> EXERCISE DETAILS
Go through the records below and copy out every line that contains the word "LDWEIGHTS".

*** EXTRACTED RECORDS ***

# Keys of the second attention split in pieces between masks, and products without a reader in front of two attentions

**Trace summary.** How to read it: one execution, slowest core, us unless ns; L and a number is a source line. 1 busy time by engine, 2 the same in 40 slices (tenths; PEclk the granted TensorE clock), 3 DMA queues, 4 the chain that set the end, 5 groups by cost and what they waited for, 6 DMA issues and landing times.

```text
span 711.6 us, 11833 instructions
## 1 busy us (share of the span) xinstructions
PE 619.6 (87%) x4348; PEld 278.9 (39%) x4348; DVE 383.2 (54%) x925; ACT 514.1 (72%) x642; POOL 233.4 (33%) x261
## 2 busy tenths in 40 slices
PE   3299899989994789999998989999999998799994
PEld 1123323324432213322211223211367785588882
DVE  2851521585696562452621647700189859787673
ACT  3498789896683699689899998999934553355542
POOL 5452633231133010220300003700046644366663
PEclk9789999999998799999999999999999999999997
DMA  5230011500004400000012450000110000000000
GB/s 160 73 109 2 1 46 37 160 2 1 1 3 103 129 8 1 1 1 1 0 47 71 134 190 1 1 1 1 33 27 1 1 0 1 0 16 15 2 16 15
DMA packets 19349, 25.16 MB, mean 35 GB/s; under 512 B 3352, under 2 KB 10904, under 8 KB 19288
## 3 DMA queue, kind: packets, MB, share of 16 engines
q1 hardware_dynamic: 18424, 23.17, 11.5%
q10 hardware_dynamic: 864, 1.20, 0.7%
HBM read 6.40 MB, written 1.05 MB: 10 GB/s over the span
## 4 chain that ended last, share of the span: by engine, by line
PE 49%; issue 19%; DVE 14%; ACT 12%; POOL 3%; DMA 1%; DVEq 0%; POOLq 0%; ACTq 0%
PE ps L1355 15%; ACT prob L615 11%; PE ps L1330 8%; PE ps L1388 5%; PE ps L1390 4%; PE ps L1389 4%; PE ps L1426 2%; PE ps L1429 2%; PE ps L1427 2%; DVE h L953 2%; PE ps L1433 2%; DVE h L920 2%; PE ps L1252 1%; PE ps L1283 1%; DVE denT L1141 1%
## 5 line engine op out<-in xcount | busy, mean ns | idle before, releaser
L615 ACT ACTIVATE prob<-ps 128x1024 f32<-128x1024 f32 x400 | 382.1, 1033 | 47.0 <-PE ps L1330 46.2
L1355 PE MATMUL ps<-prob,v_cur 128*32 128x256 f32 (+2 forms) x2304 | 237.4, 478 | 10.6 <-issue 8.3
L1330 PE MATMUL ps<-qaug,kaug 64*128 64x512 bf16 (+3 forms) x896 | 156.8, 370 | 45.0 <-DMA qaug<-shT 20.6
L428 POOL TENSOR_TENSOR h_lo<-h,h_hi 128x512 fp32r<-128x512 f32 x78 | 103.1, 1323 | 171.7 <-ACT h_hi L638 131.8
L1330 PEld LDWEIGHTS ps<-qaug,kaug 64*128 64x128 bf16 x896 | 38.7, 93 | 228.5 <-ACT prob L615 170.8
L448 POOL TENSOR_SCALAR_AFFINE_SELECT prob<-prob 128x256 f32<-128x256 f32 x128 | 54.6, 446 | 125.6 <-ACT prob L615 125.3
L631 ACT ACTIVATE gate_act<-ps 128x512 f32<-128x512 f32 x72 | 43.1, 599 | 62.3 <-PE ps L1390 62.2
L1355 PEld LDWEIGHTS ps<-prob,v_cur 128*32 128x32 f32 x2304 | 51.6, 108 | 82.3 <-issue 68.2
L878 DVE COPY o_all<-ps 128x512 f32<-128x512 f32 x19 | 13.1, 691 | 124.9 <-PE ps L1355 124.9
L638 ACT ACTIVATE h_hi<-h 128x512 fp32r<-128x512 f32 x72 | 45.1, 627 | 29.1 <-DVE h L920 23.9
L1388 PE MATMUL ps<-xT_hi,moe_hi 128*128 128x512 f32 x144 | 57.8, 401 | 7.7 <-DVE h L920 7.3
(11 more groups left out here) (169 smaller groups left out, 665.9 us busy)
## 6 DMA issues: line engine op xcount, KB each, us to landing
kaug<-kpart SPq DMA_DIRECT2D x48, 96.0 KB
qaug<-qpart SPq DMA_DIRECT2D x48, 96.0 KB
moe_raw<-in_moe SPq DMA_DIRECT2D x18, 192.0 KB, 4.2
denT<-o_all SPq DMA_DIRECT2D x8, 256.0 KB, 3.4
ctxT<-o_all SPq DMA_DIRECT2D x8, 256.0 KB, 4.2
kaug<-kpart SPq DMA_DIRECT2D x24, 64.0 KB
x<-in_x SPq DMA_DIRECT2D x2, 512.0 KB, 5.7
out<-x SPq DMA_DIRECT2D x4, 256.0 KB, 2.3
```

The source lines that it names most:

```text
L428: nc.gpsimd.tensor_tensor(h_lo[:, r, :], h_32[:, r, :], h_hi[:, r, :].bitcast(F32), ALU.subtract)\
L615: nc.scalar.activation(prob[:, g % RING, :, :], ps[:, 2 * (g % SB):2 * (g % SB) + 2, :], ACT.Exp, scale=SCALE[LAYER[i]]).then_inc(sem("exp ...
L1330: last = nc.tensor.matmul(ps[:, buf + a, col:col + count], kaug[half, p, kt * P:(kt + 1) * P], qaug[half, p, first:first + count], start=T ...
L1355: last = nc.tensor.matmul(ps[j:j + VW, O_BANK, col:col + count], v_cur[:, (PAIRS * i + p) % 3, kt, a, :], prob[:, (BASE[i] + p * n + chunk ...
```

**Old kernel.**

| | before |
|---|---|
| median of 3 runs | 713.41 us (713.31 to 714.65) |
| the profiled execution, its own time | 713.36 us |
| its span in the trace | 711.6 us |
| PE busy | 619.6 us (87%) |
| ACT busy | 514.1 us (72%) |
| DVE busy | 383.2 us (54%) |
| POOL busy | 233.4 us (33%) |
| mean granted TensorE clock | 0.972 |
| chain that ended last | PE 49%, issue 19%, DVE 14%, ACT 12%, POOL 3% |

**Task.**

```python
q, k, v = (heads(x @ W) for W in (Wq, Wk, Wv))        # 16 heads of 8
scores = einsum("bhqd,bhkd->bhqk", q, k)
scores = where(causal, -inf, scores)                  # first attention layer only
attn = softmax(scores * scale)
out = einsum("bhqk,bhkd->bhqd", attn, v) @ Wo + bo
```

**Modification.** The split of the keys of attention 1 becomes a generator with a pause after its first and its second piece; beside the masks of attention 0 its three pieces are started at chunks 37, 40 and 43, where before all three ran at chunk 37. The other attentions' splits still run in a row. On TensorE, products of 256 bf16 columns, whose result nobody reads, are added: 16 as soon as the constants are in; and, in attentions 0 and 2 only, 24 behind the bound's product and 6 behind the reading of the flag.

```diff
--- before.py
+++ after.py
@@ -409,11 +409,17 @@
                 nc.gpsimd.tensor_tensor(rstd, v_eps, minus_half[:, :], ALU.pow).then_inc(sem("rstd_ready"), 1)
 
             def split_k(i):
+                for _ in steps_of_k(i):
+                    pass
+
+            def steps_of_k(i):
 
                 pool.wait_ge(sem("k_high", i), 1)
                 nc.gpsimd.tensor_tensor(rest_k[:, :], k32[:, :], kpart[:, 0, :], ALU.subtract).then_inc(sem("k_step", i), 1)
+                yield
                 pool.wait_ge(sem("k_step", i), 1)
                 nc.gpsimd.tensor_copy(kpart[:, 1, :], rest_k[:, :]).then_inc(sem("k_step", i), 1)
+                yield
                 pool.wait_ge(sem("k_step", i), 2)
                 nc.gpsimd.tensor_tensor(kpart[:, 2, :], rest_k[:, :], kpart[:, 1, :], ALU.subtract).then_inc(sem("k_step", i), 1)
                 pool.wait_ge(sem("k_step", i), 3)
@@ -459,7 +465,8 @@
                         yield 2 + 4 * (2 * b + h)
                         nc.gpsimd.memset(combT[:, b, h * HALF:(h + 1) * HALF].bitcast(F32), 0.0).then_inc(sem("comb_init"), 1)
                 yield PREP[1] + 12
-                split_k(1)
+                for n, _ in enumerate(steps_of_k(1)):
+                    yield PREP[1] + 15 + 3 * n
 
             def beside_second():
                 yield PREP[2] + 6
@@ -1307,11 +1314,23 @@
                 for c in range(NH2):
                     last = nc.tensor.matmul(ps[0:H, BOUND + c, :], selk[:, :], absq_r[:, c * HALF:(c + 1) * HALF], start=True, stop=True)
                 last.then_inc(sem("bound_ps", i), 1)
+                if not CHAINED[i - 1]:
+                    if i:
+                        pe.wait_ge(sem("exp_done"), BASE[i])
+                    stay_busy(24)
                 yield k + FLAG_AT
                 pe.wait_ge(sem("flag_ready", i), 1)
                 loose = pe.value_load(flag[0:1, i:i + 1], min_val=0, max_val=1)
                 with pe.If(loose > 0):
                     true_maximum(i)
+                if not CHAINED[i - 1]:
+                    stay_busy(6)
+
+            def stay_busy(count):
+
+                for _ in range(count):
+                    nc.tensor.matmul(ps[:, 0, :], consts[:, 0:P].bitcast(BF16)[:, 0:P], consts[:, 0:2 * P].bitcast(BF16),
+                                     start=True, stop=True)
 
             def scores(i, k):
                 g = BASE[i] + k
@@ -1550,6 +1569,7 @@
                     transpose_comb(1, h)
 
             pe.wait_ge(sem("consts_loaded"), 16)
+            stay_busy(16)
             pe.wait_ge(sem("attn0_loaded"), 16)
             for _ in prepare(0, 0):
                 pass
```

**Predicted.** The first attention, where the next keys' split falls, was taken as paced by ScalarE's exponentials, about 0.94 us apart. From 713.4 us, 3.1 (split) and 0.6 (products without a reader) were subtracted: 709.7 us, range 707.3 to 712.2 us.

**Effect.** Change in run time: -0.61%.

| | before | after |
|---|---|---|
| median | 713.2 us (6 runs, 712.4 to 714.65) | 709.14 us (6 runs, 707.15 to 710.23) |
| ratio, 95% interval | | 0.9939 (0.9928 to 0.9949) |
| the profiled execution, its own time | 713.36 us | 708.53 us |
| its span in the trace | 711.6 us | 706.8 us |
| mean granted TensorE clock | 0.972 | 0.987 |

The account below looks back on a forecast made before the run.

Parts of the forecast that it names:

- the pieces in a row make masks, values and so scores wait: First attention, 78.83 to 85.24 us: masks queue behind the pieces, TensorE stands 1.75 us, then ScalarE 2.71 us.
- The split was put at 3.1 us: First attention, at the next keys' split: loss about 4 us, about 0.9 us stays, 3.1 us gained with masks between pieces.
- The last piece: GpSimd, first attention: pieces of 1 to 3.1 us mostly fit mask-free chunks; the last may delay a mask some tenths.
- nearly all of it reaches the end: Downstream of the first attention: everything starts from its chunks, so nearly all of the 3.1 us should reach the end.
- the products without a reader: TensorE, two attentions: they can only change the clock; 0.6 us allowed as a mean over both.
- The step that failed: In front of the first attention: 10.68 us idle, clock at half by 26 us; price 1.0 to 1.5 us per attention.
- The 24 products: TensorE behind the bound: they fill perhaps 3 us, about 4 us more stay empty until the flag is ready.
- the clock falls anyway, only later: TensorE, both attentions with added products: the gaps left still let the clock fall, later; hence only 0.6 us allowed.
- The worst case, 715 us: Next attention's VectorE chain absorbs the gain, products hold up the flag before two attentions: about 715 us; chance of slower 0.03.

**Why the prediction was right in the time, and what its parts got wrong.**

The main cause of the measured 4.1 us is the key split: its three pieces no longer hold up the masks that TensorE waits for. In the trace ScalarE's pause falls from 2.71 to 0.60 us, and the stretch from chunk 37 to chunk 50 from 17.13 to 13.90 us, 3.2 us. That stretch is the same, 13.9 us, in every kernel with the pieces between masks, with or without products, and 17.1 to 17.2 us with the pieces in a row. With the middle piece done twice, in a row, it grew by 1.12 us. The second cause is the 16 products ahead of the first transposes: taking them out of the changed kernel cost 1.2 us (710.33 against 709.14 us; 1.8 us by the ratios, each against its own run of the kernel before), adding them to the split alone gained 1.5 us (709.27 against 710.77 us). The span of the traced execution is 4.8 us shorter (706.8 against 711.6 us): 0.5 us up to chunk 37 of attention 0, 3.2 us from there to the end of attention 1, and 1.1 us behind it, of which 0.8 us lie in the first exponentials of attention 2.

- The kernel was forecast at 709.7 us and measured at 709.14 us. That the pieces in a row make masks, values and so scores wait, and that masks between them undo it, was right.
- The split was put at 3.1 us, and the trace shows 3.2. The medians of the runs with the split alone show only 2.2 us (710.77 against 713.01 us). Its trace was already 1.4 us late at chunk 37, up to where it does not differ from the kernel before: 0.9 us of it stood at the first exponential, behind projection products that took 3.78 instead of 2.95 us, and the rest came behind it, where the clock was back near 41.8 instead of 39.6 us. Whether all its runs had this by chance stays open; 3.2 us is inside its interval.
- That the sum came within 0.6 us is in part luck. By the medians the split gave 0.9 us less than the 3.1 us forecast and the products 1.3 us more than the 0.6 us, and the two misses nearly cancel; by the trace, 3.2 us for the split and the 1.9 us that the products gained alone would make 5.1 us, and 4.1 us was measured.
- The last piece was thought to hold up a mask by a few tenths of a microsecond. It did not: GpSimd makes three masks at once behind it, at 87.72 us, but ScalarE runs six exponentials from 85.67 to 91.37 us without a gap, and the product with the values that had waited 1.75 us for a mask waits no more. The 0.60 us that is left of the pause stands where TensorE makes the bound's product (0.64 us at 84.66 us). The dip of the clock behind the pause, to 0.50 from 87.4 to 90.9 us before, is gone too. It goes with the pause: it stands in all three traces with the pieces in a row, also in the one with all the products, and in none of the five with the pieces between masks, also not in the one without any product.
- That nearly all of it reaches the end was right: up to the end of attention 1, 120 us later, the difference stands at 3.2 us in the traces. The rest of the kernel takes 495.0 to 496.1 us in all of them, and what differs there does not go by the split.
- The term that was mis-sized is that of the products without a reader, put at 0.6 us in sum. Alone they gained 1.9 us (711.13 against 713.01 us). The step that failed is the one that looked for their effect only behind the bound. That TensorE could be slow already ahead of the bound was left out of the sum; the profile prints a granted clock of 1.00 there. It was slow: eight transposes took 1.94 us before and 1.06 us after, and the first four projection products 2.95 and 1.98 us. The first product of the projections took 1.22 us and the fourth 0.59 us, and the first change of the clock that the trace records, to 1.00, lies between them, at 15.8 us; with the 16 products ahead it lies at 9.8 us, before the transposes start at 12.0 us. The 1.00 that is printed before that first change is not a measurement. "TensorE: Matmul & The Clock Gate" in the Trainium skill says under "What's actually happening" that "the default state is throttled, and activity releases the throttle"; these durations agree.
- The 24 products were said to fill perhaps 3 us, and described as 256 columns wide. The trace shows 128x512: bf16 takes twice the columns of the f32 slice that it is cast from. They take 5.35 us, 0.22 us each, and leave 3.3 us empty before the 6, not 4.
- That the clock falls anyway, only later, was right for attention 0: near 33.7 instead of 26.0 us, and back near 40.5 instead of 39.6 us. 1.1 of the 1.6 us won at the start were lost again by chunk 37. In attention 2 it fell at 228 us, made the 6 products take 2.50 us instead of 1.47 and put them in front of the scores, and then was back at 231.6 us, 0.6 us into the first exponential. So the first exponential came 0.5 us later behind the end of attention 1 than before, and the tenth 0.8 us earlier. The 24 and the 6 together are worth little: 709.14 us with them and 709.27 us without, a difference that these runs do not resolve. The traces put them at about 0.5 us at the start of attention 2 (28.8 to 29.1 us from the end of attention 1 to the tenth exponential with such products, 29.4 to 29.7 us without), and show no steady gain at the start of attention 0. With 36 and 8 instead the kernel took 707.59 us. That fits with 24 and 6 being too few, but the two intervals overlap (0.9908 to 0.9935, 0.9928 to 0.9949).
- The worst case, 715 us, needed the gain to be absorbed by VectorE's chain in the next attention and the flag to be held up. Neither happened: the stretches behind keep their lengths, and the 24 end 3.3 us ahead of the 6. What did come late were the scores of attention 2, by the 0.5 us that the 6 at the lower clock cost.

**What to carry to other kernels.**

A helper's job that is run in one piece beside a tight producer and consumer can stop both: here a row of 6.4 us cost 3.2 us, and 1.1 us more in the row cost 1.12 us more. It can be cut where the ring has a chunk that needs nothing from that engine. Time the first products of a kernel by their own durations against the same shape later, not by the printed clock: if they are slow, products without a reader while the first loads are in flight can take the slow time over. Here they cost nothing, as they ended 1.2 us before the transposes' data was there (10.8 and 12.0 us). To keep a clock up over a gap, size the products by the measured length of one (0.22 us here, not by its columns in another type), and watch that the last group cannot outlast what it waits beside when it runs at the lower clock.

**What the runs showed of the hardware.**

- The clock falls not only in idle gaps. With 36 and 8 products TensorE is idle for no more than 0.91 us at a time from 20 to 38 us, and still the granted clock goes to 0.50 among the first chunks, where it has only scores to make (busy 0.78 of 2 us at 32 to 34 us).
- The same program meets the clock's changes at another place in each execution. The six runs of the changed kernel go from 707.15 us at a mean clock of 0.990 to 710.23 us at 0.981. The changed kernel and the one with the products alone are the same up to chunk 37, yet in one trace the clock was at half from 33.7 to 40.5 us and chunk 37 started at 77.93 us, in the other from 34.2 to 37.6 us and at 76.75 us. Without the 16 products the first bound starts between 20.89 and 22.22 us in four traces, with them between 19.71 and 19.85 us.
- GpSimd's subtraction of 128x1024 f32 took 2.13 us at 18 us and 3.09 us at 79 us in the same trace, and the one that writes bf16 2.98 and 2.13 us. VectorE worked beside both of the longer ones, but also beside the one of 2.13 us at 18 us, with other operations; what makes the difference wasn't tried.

*** End of EXTRACTED RECORDS ***

> WRITTEN RESPONSE
L1330 PEld LDWEIGHTS ps<-qaug,kaug 64*128 64x128 bf16 x896 | 38.7, 93 | 228.5 <-ACT prob L615 170.8
L1355 PEld LDWEIGHTS ps<-prob,v_cur 128*32 128x32 f32 x2304 | 51.6, 108 | 82.3 <-issue 68.2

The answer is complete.